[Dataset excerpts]
*** Begin section ***

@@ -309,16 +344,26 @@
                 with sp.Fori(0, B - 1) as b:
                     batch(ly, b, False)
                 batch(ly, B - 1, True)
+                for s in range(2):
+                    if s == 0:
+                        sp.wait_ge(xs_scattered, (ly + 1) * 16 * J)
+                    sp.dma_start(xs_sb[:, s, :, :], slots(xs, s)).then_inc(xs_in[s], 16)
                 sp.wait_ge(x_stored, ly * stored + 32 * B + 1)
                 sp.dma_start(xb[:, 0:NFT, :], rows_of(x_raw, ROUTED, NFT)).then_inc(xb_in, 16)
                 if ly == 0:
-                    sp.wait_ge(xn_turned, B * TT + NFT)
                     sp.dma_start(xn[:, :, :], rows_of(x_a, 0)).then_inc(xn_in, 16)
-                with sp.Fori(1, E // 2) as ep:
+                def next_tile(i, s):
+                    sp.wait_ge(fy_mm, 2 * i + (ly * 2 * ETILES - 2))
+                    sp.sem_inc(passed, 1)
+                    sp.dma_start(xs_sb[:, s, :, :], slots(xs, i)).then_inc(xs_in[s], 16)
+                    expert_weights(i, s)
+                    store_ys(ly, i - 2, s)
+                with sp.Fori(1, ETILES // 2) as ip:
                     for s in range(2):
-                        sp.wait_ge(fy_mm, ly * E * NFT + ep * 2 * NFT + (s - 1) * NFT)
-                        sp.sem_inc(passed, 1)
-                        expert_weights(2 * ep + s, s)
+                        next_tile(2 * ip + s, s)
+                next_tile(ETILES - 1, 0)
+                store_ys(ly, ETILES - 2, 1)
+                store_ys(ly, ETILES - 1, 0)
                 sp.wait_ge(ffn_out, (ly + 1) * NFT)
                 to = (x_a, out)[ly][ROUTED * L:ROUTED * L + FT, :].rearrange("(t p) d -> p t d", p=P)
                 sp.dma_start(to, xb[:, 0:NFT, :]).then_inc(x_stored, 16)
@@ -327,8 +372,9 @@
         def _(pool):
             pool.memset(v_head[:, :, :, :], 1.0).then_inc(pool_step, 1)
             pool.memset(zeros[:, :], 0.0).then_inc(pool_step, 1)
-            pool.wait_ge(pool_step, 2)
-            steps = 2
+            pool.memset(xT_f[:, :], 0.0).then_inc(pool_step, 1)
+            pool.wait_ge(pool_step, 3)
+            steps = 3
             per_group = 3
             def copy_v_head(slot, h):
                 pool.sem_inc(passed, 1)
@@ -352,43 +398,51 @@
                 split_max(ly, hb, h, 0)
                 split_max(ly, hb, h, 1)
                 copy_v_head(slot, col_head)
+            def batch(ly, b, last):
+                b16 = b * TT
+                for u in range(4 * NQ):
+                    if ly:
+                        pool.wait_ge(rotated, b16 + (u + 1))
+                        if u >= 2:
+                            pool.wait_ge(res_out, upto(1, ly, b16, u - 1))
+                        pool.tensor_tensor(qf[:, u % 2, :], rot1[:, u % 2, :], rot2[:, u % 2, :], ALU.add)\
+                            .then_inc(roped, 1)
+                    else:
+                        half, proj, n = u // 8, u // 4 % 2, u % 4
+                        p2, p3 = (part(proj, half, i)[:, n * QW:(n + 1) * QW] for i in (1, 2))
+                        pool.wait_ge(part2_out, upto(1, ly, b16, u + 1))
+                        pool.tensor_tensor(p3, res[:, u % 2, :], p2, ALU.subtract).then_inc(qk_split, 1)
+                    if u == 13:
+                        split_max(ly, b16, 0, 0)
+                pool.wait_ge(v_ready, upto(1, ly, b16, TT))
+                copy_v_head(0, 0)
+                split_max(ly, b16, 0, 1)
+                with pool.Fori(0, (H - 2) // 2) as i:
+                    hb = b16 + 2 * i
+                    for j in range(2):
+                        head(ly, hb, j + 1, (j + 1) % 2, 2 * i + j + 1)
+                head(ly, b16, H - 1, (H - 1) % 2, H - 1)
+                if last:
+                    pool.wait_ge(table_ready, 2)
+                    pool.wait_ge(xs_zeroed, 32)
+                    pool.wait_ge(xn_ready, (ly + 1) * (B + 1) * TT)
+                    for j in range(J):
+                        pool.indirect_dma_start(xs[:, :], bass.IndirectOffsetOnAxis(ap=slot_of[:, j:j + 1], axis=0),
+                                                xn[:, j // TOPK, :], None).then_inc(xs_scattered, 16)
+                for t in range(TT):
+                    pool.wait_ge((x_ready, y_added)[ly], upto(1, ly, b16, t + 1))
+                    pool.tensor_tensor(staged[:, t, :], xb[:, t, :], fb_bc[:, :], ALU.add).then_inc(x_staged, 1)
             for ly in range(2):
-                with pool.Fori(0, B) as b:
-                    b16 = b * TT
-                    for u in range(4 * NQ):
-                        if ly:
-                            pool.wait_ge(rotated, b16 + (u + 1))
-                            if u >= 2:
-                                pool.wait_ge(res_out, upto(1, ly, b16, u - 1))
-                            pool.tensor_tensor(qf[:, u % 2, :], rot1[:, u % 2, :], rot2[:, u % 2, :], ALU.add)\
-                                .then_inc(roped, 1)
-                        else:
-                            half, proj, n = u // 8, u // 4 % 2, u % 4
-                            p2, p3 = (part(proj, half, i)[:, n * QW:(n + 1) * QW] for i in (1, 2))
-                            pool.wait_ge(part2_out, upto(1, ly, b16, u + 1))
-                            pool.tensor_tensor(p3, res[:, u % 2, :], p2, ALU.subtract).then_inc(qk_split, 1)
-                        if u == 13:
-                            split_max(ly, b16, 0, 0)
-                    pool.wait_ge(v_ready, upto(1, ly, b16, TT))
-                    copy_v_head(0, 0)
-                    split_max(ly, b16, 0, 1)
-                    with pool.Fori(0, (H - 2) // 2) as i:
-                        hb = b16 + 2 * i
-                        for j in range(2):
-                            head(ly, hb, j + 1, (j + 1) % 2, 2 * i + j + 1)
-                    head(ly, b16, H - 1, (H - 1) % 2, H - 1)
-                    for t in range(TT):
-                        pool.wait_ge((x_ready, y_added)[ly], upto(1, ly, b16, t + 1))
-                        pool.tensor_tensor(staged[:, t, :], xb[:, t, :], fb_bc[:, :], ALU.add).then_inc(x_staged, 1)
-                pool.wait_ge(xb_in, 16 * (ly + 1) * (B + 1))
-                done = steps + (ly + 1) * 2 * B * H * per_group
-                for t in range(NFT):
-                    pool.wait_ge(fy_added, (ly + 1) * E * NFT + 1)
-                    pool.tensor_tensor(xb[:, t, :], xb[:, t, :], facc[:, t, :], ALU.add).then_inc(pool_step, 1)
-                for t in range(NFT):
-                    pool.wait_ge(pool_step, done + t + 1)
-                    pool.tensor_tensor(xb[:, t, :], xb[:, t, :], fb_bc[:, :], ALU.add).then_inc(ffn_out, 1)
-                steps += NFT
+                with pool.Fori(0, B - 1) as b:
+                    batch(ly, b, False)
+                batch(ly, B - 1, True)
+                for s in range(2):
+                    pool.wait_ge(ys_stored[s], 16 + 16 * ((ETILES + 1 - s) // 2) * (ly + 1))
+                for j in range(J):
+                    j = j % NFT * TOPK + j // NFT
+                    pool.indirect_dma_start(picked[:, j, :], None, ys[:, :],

*** End section ***

- [DESCRIPTION OF THE TASK]:
A word-for-word transcription of the data above is required.

- [SOLVED PROBLEM]:
@@ -309,16 +344,26 @@
                 with sp.Fori(0, B - 1) as b:
                     batch(ly, b, False)
                 batch(ly, B - 1, True)
+                for s in range(2):
+                    if s == 0:
+                        sp.wait_ge(xs_scattered, (ly + 1) * 16 * J)
+                    sp.dma_start(xs_sb[:, s, :, :], slots(xs, s)).then_inc(xs_in[s], 16)
                 sp.wait_ge(x_stored, ly * stored + 32 * B + 1)
                 sp.dma_start(xb[:, 0:NFT, :], rows_of(x_raw, ROUTED, NFT)).then_inc(xb_in, 16)
                 if ly == 0:
-                    sp.wait_ge(xn_turned, B * TT + NFT)
                     sp.dma_start(xn[:, :, :], rows_of(x_a, 0)).then_inc(xn_in, 16)
-                with sp.Fori(1, E // 2) as ep:
+                def next_tile(i, s):
+                    sp.wait_ge(fy_mm, 2 * i + (ly * 2 * ETILES - 2))
+                    sp.sem_inc(passed, 1)
+                    sp.dma_start(xs_sb[:, s, :, :], slots(xs, i)).then_inc(xs_in[s], 16)
+                    expert_weights(i, s)
+                    store_ys(ly, i - 2, s)
+                with sp.Fori(1, ETILES // 2) as ip:
                     for s in range(2):
-                        sp.wait_ge(fy_mm, ly * E * NFT + ep * 2 * NFT + (s - 1) * NFT)
-                        sp.sem_inc(passed, 1)
-                        expert_weights(2 * ep + s, s)
+                        next_tile(2 * ip + s, s)
+                next_tile(ETILES - 1, 0)
+                store_ys(ly, ETILES - 2, 1)
+                store_ys(ly, ETILES - 1, 0)
                 sp.wait_ge(ffn_out, (ly + 1) * NFT)
                 to = (x_a, out)[ly][ROUTED * L:ROUTED * L + FT, :].rearrange("(t p) d -> p t d", p=P)
                 sp.dma_start(to, xb[:, 0:NFT, :]).then_inc(x_stored, 16)
@@ -327,8 +372,9 @@
         def _(pool):
             pool.memset(v_head[:, :, :, :], 1.0).then_inc(pool_step, 1)
             pool.memset(zeros[:, :], 0.0).then_inc(pool_step, 1)
-            pool.wait_ge(pool_step, 2)
-            steps = 2
+            pool.memset(xT_f[:, :], 0.0).then_inc(pool_step, 1)
+            pool.wait_ge(pool_step, 3)
+            steps = 3
             per_group = 3
             def copy_v_head(slot, h):
                 pool.sem_inc(passed, 1)
@@ -352,43 +398,51 @@
                 split_max(ly, hb, h, 0)
                 split_max(ly, hb, h, 1)
                 copy_v_head(slot, col_head)
+            def batch(ly, b, last):
+                b16 = b * TT
+                for u in range(4 * NQ):
+                    if ly:
+                        pool.wait_ge(rotated, b16 + (u + 1))
+                        if u >= 2:
+                            pool.wait_ge(res_out, upto(1, ly, b16, u - 1))
+                        pool.tensor_tensor(qf[:, u % 2, :], rot1[:, u % 2, :], rot2[:, u % 2, :], ALU.add)\
+                            .then_inc(roped, 1)
+                    else:
+                        half, proj, n = u // 8, u // 4 % 2, u % 4
+                        p2, p3 = (part(proj, half, i)[:, n * QW:(n + 1) * QW] for i in (1, 2))
+                        pool.wait_ge(part2_out, upto(1, ly, b16, u + 1))
+                        pool.tensor_tensor(p3, res[:, u % 2, :], p2, ALU.subtract).then_inc(qk_split, 1)
+                    if u == 13:
+                        split_max(ly, b16, 0, 0)
+                pool.wait_ge(v_ready, upto(1, ly, b16, TT))
+                copy_v_head(0, 0)
+                split_max(ly, b16, 0, 1)
+                with pool.Fori(0, (H - 2) // 2) as i:
+                    hb = b16 + 2 * i
+                    for j in range(2):
+                        head(ly, hb, j + 1, (j + 1) % 2, 2 * i + j + 1)
+                head(ly, b16, H - 1, (H - 1) % 2, H - 1)
+                if last:
+                    pool.wait_ge(table_ready, 2)
+                    pool.wait_ge(xs_zeroed, 32)
+                    pool.wait_ge(xn_ready, (ly + 1) * (B + 1) * TT)
+                    for j in range(J):
+                        pool.indirect_dma_start(xs[:, :], bass.IndirectOffsetOnAxis(ap=slot_of[:, j:j + 1], axis=0),
+                                                xn[:, j // TOPK, :], None).then_inc(xs_scattered, 16)
+                for t in range(TT):
+                    pool.wait_ge((x_ready, y_added)[ly], upto(1, ly, b16, t + 1))
+                    pool.tensor_tensor(staged[:, t, :], xb[:, t, :], fb_bc[:, :], ALU.add).then_inc(x_staged, 1)
             for ly in range(2):
-                with pool.Fori(0, B) as b:
-                    b16 = b * TT
-                    for u in range(4 * NQ):
-                        if ly:
-                            pool.wait_ge(rotated, b16 + (u + 1))
-                            if u >= 2:
-                                pool.wait_ge(res_out, upto(1, ly, b16, u - 1))
-                            pool.tensor_tensor(qf[:, u % 2, :], rot1[:, u % 2, :], rot2[:, u % 2, :], ALU.add)\
-                                .then_inc(roped, 1)
-                        else:
-                            half, proj, n = u // 8, u // 4 % 2, u % 4
-                            p2, p3 = (part(proj, half, i)[:, n * QW:(n + 1) * QW] for i in (1, 2))
-                            pool.wait_ge(part2_out, upto(1, ly, b16, u + 1))
-                            pool.tensor_tensor(p3, res[:, u % 2, :], p2, ALU.subtract).then_inc(qk_split, 1)
-                        if u == 13:
-                            split_max(ly, b16, 0, 0)
-                    pool.wait_ge(v_ready, upto(1, ly, b16, TT))
-                    copy_v_head(0, 0)
-                    split_max(ly, b16, 0, 1)
-                    with pool.Fori(0, (H - 2) // 2) as i:
-                        hb = b16 + 2 * i
-                        for j in range(2):
-                            head(ly, hb, j + 1, (j + 1) % 2, 2 * i + j + 1)
-                    head(ly, b16, H - 1, (H - 1) % 2, H - 1)
-                    for t in range(TT):
-                        pool.wait_ge((x_ready, y_added)[ly], upto(1, ly, b16, t + 1))
-                        pool.tensor_tensor(staged[:, t, :], xb[:, t, :], fb_bc[:, :], ALU.add).then_inc(x_staged, 1)
-                pool.wait_ge(xb_in, 16 * (ly + 1) * (B + 1))
-                done = steps + (ly + 1) * 2 * B * H * per_group
-                for t in range(NFT):
-                    pool.wait_ge(fy_added, (ly + 1) * E * NFT + 1)
-                    pool.tensor_tensor(xb[:, t, :], xb[:, t, :], facc[:, t, :], ALU.add).then_inc(pool_step, 1)
-                for t in range(NFT):
-                    pool.wait_ge(pool_step, done + t + 1)
-                    pool.tensor_tensor(xb[:, t, :], xb[:, t, :], fb_bc[:, :], ALU.add).then_inc(ffn_out, 1)
-                steps += NFT
+                with pool.Fori(0, B - 1) as b:
+                    batch(ly, b, False)
+                batch(ly, B - 1, True)
+                for s in range(2):
+                    pool.wait_ge(ys_stored[s], 16 + 16 * ((ETILES + 1 - s) // 2) * (ly + 1))
+                for j in range(J):
+                    j = j % NFT * TOPK + j // NFT
+                    pool.indirect_dma_start(picked[:, j, :], None, ys[:, :],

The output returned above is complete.